- The U.S. money supply has risen significantly amid the pandemic.
- U.S. national debt is on its way to $27 trillion.
The pandemic has created a period of economic uncertainty as many countries enforce lockdown. During the pandemic, the Federal Reserve has also been handing out trillions in aid via methods including quantitative easing and direct-payments (stimulus).

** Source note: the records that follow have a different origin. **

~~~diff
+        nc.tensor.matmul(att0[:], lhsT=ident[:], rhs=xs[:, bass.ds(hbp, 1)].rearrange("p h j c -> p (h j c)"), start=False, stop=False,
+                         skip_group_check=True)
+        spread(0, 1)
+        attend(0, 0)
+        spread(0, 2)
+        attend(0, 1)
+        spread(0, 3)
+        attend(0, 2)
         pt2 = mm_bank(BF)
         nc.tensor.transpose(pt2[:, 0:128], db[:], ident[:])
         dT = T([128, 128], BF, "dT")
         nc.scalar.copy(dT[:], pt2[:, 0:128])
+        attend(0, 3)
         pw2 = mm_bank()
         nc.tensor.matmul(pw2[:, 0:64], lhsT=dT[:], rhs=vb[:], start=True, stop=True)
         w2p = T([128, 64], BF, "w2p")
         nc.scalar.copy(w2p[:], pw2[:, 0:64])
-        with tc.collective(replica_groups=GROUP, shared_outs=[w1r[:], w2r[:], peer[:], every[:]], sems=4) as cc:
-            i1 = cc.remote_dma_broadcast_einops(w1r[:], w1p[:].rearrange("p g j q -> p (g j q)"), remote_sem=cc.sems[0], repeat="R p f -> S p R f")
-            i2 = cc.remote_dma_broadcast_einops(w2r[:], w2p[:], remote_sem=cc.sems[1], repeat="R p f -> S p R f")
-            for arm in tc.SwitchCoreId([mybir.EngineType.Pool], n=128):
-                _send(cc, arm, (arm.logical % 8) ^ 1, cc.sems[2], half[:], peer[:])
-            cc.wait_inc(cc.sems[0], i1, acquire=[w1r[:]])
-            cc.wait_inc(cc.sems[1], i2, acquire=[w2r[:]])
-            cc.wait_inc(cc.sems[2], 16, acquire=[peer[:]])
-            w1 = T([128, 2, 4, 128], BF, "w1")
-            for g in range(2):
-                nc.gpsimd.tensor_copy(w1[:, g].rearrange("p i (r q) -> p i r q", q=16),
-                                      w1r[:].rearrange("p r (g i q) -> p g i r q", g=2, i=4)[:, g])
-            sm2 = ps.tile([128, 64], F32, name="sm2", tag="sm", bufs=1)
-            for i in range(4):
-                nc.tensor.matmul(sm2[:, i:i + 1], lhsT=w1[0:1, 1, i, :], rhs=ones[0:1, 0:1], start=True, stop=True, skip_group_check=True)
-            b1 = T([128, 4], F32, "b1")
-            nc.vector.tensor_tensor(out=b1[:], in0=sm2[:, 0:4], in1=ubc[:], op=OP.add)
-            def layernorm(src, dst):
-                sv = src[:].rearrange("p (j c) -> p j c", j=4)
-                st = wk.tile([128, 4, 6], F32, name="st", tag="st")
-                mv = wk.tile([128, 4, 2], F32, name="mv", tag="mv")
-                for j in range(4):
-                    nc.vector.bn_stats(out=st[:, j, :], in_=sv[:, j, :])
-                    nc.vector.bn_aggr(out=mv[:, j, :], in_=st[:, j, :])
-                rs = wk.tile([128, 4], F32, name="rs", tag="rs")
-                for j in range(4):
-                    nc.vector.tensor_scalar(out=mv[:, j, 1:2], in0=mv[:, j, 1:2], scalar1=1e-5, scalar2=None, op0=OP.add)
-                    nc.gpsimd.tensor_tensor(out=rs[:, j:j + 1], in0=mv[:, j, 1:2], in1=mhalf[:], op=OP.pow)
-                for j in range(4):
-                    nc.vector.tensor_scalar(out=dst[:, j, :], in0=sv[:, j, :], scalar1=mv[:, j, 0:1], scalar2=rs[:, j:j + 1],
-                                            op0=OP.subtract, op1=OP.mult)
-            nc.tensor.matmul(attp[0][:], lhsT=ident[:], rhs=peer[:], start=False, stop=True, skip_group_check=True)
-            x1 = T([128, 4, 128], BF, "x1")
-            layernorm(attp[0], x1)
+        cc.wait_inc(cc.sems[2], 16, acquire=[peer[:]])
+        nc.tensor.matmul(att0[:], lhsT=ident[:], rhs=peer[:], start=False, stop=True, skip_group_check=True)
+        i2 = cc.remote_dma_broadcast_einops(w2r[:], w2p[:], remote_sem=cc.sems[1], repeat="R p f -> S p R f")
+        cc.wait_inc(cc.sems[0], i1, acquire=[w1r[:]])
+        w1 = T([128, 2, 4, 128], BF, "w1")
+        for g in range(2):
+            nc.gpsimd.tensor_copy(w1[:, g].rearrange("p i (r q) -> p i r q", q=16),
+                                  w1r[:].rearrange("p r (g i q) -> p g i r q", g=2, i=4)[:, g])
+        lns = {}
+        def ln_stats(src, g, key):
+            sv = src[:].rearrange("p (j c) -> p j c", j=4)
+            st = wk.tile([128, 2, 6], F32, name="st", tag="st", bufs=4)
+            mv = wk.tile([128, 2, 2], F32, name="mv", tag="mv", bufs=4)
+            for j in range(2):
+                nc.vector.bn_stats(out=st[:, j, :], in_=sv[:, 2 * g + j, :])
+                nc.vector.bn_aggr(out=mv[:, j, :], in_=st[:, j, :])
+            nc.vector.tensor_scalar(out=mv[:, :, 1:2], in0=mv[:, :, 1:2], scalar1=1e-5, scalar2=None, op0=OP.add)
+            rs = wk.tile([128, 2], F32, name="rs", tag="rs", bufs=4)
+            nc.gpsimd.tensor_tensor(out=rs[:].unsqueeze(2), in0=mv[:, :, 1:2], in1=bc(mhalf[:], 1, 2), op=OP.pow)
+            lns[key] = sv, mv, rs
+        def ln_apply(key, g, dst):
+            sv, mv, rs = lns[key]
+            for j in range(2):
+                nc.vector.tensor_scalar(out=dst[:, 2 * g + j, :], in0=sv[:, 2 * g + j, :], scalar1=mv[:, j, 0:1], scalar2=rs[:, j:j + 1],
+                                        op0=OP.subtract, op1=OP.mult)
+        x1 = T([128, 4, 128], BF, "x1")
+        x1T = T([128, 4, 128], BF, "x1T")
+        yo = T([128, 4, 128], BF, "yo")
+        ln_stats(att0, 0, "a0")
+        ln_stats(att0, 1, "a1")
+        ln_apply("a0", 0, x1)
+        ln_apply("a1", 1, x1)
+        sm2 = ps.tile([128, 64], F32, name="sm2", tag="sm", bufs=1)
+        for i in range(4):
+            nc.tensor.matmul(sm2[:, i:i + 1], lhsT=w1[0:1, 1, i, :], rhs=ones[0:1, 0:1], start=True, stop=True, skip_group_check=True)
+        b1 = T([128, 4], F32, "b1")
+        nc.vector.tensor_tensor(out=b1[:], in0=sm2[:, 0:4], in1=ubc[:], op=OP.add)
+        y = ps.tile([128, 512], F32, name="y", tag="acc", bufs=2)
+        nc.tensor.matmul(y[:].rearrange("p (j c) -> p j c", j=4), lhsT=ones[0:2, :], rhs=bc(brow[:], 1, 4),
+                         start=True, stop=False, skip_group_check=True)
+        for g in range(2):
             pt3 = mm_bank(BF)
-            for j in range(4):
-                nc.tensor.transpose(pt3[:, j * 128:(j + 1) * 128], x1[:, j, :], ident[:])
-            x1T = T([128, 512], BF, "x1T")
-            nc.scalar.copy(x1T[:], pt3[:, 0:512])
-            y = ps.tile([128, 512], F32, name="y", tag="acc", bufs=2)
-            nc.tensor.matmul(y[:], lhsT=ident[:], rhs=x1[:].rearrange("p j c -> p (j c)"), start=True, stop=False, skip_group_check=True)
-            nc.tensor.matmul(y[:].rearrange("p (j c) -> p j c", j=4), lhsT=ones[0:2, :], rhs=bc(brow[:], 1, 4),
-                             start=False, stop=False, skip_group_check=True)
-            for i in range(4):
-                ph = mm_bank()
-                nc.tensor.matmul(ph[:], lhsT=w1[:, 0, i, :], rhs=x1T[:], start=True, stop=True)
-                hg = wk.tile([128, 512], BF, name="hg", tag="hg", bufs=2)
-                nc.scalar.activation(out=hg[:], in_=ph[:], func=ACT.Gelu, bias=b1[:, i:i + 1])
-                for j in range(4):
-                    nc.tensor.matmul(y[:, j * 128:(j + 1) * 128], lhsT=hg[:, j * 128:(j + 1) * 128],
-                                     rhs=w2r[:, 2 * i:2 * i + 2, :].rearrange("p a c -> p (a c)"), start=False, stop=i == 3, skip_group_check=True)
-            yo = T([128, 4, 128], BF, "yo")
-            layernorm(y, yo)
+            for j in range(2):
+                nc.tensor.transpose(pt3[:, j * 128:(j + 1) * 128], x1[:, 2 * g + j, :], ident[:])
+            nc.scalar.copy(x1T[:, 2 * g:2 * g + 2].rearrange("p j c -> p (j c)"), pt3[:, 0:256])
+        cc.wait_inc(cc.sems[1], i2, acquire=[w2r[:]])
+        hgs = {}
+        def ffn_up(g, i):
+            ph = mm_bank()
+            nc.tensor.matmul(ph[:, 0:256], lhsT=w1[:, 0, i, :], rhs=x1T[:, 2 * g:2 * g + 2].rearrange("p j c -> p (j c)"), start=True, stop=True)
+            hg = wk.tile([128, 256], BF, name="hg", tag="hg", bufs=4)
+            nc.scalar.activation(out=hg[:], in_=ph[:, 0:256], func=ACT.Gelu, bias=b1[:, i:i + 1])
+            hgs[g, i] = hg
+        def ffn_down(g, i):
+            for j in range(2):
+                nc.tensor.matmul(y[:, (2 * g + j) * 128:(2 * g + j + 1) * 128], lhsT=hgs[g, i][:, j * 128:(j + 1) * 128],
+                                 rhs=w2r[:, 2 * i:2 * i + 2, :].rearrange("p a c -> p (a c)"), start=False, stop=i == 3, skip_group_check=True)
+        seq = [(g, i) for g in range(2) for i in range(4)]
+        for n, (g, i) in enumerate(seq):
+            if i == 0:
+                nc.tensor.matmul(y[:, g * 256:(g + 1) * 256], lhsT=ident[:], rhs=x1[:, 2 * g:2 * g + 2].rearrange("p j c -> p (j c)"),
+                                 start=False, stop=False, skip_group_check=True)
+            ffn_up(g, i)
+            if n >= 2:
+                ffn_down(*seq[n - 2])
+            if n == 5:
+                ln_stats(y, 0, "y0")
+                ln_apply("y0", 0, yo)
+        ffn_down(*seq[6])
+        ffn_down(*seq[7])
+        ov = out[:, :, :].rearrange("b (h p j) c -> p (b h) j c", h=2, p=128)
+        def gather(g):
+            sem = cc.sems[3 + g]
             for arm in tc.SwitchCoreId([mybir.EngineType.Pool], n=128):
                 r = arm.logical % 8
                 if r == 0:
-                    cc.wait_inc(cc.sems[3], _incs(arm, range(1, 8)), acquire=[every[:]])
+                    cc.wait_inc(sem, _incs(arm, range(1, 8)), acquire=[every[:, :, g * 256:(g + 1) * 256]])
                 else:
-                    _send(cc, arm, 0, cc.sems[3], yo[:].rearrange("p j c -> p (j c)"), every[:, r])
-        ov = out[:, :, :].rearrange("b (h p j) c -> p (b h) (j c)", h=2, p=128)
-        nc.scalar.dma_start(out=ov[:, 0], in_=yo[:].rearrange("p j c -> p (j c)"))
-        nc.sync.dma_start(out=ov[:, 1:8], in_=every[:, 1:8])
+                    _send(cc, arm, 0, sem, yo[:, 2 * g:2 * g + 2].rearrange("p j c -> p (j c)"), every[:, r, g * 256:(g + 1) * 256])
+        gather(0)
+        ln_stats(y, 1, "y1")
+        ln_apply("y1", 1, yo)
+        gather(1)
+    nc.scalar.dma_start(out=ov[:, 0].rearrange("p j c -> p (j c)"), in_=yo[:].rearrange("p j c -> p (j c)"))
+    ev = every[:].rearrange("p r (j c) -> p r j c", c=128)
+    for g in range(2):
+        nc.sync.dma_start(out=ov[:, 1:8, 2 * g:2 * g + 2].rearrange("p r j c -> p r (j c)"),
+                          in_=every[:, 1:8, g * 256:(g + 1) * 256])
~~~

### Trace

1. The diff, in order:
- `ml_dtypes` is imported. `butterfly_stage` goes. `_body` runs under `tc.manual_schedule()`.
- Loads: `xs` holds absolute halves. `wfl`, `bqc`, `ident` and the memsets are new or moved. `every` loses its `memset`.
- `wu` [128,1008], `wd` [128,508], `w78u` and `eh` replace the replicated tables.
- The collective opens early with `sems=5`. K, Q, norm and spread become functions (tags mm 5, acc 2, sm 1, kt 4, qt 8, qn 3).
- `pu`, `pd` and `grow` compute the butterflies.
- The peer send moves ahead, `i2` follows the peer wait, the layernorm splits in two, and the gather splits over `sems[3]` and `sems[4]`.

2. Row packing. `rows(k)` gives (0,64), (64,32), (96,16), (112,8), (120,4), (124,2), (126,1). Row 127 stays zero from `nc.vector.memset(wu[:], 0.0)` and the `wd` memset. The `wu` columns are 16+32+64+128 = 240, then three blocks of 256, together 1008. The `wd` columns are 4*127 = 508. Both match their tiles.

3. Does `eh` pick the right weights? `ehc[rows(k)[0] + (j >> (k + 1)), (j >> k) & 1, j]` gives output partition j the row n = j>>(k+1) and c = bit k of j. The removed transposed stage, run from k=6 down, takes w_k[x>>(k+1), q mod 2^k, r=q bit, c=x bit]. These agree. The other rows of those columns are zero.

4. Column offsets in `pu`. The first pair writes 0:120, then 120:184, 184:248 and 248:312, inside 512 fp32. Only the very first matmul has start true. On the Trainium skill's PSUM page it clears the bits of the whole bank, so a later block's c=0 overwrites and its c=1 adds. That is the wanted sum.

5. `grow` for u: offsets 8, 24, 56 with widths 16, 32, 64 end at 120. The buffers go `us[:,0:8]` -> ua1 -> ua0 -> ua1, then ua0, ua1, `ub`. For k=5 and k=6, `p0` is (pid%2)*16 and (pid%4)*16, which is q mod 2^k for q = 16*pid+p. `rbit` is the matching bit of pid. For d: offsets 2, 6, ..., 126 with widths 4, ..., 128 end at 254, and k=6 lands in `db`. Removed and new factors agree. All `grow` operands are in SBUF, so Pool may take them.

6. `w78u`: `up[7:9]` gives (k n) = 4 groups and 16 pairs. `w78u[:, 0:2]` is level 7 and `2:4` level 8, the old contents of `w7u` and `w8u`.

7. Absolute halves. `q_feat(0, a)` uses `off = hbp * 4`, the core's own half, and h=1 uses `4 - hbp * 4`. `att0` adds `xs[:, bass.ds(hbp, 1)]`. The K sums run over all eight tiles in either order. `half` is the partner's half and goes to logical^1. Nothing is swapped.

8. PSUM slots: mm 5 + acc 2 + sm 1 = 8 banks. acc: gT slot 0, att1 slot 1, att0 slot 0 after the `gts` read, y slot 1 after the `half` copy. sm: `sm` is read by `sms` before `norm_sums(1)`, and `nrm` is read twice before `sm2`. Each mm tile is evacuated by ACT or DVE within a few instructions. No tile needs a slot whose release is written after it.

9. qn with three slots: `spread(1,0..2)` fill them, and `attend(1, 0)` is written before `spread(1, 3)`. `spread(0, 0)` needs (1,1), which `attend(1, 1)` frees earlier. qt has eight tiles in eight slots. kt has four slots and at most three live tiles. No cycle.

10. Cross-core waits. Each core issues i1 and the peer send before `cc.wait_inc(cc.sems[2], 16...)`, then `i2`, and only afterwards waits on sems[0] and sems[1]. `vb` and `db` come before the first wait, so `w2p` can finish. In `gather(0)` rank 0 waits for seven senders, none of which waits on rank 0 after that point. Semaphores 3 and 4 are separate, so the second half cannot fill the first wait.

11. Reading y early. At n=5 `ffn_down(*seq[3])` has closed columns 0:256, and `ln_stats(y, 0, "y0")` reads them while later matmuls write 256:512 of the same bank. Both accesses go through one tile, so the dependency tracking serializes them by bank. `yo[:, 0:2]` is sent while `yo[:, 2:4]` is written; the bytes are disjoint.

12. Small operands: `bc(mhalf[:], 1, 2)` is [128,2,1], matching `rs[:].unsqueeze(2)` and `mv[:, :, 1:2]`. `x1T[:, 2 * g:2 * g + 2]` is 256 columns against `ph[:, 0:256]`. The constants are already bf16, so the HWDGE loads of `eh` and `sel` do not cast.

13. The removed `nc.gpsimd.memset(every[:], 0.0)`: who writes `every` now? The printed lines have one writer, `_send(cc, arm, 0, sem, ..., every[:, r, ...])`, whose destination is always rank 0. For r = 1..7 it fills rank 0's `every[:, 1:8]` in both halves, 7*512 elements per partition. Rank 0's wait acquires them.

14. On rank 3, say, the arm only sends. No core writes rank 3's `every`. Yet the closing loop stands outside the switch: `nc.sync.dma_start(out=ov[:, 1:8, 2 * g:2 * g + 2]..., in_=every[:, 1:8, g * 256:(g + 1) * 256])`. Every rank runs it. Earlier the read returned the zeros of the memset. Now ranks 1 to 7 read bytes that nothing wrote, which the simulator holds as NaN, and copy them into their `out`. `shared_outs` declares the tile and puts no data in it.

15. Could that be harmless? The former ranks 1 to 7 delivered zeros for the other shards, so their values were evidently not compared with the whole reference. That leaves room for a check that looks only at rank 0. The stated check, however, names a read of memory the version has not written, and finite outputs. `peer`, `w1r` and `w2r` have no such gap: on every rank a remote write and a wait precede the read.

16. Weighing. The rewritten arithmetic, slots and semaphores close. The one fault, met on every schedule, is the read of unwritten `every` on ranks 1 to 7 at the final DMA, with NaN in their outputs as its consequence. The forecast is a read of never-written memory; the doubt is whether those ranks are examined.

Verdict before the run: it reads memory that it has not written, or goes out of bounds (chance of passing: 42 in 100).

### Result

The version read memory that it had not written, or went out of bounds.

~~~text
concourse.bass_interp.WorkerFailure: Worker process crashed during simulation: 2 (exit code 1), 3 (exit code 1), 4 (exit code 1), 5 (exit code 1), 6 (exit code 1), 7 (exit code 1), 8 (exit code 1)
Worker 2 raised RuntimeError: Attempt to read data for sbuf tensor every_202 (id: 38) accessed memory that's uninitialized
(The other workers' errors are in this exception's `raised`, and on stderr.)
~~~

However, the U.S. money supply has been rising rapidly since the start of the pandemic.
The M1 money supply includes coins and paper currency in circulation, representing the most liquid part of the overall money supply. While it looks like the M1 money supply is beginning to decrease, it is still up over $1 trillion from January. Furthermore, amid the new influx of money, U.S. bank deposit inflows are surging like never before, The Crypto Associate reports.
The recent growth in the money supply may have longer-term consequences. A substantial rise in inflation may adversely affect the U.S. dollar, the world’s current reserve currency.
U.S. National Debt On Its Way To $27 Trillion
In addition to the U.S money supply, the national debt has also been rising rapidly amid the pandemic. As reported previously by The Crypto Associate, the U.S. national debt is now on its way to a record $27 trillion. Furthermore, The Committee for a Responsible Federal Budget, a non-partisan organization, estimates that federal debt will grow by $4 trillion in 2020.
The rising national debt may also affect the U.S. dollar in the long term as concerns over the country’s ability to sustain the evergrowing debt arise.